- Born: 11 May 1998 Tilburg, Netherlands
- Died: 30 November 2024 (aged 26)
- Occupations: Blogger, writer

= Eva Hermans-Kroot =

Dutch cancer blogger (1998–2024)

Eva Hermans-Kroot (11 May 1998 – 30 November 2024) was a Dutch blogger and writer who shared her experiences with her terminal lung cancer via social media and television. She gained fame by sharing her experiences on Instagram and her participation in the television and radio programs.

== Biography ==
Hermans-Kroot was a frequent guest on the radio program "Mattie en Marieke" on Qmusic, where she shared her story. Her story helped the song "Better Days" by Dermot Kennedy earn the Alarmschijf honor on Qmusic, as the song offered her great support during her cancer battle. She was in the tenth season of the BNNVARA television program Over Mijn Lijk, in which she shared her life. She ran the Instagram account "Longeneeslijk", which is also the title of the book which she wrote about her illness. Her book launch was supposed to happen on Christmas, but as a result of her declining condition, it was moved forward to 27 November 2024.

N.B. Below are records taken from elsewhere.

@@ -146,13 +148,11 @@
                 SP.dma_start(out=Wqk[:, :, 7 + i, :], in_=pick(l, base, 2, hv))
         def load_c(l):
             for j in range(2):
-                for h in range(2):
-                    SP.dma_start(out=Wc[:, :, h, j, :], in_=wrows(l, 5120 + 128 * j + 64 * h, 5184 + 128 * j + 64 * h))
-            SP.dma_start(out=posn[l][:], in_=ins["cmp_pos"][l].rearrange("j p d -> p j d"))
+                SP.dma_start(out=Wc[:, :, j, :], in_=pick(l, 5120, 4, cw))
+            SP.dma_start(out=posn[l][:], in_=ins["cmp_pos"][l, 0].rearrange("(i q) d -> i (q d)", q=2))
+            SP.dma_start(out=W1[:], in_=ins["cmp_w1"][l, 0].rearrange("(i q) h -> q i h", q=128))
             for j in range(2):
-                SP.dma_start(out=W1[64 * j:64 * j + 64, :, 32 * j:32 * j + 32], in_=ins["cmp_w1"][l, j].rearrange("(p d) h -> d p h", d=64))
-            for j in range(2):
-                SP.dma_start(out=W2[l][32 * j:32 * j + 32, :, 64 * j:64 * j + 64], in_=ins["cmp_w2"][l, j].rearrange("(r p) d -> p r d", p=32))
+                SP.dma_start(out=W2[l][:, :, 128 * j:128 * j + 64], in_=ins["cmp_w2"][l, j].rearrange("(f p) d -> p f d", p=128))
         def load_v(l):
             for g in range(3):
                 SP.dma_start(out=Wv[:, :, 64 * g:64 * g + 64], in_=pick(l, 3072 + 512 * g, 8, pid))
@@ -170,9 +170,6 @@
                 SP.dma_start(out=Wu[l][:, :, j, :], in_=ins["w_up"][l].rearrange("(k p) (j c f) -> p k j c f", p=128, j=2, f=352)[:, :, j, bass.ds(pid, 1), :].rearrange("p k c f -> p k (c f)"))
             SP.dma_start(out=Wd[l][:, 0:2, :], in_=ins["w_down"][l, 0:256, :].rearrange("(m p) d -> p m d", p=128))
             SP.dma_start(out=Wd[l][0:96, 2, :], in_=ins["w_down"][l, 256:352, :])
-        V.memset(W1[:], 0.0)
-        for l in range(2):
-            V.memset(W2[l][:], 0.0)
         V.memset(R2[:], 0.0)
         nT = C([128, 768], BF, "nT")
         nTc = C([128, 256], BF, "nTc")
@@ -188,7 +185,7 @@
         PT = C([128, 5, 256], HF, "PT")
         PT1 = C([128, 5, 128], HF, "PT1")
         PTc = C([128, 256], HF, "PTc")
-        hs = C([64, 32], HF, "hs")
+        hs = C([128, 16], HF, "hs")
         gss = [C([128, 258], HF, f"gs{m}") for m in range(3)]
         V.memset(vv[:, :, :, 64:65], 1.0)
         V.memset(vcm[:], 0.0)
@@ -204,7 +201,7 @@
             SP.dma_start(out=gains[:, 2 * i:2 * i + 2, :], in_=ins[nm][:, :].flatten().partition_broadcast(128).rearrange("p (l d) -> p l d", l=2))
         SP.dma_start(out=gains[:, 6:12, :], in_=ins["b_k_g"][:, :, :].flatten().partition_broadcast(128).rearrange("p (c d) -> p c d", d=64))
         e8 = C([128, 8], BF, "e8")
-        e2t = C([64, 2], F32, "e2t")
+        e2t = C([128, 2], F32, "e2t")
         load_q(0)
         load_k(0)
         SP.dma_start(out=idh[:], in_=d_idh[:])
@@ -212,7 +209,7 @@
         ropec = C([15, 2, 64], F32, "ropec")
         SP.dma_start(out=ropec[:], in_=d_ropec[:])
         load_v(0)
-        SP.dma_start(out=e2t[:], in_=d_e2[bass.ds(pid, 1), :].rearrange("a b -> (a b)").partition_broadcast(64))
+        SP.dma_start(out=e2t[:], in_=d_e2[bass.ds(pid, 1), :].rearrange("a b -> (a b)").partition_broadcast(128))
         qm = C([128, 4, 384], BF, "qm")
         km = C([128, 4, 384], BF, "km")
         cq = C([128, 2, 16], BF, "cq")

Eva Kroot was married to Matthijs Hermans. Their wedding was on 2 May 2022.

In August 2024, Hermans-Kroot announced that her illness was terminal. She continued to focus on achieving her goals, including as publishing her book. In October 2024, she gave a guest lecture at Erasmus MC. She died on 30 November 2024, at the age of 26. In her honor, the Dutch people voted the song "Better Days" by Dermot Kennedy in at number six in the country's annual Top 2000 songs of all time poll.